8. The speaker identification system according to claim 1 or 2, wherein if the result of the confirmation is that the user is not a legitimate user, the video of the current user can be reproduced. A speaker identification system, further comprising a video storage means for storing.

9. When the specifying information for specifying the user is input and the voice of the speaker is input, the characteristics of the input voice of the speaker and the input specific information are associated in advance.
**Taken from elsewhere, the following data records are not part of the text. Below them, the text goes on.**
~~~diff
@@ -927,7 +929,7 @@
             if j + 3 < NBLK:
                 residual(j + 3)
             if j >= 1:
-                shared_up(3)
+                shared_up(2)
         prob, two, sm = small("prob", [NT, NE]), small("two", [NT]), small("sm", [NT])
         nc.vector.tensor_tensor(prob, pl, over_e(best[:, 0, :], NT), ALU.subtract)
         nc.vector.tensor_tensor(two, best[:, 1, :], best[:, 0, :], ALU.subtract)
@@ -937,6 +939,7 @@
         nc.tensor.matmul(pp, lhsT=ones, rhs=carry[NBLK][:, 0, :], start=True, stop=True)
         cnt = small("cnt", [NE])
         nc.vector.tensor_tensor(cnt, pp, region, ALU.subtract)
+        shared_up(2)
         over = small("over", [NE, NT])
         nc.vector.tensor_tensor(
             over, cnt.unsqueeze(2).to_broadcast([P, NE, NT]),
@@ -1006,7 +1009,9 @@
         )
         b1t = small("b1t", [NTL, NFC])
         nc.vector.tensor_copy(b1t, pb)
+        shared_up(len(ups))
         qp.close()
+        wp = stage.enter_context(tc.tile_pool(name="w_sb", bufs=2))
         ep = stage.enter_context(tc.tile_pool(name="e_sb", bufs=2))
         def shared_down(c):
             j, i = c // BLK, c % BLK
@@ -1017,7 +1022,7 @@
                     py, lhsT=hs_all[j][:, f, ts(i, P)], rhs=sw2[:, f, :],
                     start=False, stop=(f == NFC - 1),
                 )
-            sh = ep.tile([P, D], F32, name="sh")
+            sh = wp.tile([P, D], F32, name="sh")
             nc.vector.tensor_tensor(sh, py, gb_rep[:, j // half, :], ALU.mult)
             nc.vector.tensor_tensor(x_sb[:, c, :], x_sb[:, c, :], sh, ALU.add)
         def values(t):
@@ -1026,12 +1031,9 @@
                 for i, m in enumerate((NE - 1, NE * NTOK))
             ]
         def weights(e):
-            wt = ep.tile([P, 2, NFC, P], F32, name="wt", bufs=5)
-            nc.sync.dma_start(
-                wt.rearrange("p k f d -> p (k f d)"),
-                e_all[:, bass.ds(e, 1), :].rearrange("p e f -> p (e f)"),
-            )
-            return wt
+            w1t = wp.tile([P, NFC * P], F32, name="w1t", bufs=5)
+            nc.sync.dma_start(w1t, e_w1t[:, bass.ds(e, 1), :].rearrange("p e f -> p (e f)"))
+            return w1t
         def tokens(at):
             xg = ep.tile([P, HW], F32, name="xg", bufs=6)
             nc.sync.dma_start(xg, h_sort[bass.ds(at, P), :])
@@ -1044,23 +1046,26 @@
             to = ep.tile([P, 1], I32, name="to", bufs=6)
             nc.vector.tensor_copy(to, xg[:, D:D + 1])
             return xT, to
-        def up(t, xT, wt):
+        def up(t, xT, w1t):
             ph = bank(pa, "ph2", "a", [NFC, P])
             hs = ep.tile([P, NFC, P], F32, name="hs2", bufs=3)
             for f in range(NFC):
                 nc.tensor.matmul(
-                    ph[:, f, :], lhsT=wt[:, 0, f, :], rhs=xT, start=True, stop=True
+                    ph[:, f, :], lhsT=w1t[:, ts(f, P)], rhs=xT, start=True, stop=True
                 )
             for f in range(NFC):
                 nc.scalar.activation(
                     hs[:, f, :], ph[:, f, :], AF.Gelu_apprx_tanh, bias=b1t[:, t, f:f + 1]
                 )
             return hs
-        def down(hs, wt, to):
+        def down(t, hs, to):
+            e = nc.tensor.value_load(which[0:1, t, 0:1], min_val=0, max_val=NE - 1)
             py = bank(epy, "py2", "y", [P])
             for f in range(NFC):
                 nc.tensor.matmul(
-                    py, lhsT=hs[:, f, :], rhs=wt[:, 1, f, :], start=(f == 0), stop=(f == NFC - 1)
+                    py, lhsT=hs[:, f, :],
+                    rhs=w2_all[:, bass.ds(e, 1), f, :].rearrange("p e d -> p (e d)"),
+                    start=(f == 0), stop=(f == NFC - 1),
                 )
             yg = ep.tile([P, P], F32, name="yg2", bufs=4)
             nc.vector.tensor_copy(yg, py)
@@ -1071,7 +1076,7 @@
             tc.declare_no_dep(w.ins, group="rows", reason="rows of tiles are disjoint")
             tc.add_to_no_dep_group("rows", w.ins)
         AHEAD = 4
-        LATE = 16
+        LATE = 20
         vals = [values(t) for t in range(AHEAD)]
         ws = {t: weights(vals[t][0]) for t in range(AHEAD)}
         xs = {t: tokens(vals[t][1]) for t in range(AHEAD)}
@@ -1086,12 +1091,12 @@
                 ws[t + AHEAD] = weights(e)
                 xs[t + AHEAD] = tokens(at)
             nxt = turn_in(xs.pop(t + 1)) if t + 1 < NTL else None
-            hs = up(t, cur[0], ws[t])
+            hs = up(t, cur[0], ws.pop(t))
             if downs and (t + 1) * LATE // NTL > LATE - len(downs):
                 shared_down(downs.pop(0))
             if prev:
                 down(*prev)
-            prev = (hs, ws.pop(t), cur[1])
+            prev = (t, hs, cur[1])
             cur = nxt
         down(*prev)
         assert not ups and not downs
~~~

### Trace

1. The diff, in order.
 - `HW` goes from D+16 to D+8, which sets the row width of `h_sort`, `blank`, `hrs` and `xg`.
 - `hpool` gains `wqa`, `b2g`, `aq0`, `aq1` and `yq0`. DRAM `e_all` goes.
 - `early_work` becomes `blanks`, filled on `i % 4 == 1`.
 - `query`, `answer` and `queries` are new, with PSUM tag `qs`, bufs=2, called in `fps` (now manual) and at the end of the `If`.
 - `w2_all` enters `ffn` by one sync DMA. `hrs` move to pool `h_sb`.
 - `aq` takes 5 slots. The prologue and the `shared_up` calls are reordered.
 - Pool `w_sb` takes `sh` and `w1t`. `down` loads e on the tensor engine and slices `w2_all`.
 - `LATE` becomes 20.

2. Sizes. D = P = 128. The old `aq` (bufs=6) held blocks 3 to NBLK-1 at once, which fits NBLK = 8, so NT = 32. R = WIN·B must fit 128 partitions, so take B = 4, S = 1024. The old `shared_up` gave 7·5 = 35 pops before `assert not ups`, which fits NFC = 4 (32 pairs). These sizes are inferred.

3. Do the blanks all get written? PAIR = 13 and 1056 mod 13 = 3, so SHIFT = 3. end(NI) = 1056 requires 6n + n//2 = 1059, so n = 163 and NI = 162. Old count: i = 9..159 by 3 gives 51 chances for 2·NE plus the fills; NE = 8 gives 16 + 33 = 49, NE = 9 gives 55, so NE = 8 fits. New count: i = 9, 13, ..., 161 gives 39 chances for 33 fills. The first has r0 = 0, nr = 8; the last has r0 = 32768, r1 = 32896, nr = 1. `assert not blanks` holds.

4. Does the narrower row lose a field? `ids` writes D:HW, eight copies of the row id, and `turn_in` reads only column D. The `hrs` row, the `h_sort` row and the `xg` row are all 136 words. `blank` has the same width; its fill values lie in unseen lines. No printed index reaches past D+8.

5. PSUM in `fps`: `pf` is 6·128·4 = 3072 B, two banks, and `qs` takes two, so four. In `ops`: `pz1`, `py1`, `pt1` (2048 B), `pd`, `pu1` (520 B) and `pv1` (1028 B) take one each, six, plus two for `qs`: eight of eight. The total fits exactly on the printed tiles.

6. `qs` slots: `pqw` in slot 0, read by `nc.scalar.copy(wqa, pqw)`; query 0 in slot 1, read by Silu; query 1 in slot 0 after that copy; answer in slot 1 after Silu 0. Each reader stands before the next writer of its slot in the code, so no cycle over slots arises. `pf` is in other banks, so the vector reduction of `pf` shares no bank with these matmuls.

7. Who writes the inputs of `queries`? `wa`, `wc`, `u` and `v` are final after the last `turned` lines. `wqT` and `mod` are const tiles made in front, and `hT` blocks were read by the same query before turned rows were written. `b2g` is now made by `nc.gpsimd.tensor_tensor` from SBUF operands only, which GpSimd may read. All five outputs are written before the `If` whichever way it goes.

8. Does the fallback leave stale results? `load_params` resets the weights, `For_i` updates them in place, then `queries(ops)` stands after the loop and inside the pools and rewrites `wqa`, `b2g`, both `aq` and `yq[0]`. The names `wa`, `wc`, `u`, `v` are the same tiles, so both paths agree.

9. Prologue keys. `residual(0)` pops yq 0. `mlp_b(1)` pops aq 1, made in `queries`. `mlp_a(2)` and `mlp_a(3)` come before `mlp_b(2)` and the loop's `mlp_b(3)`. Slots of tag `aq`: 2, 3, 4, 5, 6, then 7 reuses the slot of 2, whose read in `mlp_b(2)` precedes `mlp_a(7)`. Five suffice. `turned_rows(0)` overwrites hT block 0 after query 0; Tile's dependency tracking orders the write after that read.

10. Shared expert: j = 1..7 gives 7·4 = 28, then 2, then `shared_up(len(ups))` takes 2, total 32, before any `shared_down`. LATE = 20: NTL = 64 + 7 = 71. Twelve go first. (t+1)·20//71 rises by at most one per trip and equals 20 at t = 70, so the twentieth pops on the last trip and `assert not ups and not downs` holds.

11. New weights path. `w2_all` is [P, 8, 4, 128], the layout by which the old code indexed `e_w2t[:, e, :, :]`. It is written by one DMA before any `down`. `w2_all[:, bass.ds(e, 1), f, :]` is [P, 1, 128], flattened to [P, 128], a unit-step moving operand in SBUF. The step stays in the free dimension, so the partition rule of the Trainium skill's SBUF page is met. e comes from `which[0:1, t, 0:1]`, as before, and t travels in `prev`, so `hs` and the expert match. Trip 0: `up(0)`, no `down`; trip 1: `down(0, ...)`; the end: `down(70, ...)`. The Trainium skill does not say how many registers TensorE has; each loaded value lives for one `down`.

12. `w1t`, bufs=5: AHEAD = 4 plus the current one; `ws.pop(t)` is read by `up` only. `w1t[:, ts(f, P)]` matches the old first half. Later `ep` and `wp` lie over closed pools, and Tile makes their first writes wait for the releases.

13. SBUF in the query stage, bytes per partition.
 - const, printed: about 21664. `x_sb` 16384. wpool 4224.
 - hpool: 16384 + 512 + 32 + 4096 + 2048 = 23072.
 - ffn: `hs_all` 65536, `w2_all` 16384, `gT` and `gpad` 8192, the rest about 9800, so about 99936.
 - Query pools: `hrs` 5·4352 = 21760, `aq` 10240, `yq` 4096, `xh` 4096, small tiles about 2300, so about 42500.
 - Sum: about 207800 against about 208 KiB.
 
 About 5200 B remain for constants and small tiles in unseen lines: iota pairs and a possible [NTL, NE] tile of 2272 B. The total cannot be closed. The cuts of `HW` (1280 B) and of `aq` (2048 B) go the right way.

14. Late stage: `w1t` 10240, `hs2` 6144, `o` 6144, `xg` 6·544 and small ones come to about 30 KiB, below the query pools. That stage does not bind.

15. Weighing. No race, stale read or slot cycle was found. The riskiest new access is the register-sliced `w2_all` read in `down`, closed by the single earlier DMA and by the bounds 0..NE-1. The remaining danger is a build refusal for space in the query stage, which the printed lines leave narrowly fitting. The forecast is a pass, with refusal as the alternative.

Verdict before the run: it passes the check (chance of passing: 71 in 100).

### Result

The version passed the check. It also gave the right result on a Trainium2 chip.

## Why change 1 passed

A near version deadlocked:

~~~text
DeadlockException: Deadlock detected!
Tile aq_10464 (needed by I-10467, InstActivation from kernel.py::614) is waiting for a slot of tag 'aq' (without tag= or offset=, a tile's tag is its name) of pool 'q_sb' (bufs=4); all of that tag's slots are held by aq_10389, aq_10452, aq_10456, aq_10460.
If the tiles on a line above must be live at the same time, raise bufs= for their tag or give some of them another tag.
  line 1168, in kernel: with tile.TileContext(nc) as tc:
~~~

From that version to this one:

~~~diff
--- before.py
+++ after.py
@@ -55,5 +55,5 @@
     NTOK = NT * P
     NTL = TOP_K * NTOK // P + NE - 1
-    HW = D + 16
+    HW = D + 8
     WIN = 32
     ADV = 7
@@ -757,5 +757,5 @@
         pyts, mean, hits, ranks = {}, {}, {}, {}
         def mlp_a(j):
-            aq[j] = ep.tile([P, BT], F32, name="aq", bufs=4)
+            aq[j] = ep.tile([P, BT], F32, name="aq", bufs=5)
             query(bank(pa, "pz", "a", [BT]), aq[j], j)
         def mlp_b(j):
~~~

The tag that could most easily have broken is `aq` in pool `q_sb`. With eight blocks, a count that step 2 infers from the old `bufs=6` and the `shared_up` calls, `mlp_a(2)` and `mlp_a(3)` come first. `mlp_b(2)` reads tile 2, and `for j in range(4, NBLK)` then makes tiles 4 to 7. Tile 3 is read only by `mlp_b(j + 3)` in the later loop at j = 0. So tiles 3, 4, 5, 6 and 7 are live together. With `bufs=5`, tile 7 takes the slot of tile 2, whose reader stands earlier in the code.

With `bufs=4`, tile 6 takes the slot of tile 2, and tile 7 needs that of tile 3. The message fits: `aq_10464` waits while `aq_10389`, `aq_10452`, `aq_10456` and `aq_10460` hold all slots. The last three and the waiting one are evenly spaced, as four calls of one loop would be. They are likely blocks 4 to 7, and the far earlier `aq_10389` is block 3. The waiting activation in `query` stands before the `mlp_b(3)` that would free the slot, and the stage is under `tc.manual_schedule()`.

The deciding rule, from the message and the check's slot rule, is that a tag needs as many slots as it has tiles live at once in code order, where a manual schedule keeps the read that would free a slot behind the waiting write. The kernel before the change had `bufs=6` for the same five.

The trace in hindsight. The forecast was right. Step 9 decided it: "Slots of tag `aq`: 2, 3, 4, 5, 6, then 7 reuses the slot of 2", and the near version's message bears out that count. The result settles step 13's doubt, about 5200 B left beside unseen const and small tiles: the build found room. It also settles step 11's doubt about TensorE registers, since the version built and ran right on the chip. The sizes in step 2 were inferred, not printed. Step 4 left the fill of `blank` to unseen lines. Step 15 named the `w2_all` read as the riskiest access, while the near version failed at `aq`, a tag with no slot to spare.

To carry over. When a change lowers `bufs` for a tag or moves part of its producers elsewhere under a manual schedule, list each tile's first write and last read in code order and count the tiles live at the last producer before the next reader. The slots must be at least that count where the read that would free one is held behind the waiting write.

A speaker identification method characterized by performing matching whether stored voice characteristics are similar or not, and as a result of the matching, confirming to the user when it is determined that they are not similar. .

10. The speaker identification method according to claim 9, wherein when the result of the collation indicates that they are not similar, the user is instructed to input the second specifying information, and the user specifies When the second specifying information is input, the second specifying information input by the user is collated with the second specifying information stored in advance corresponding to the specifying information. , A speaker identification method characterized by confirming whether the user is an authorized user or not.

11. The speaker identification system according to claim 9, wherein when the result of the collation indicates that they are not similar to each other, a plurality of dummy identification information including correct second specifying information is presented to the user. A speaker identification method characterized by presenting identification information and allowing a user to select one of them.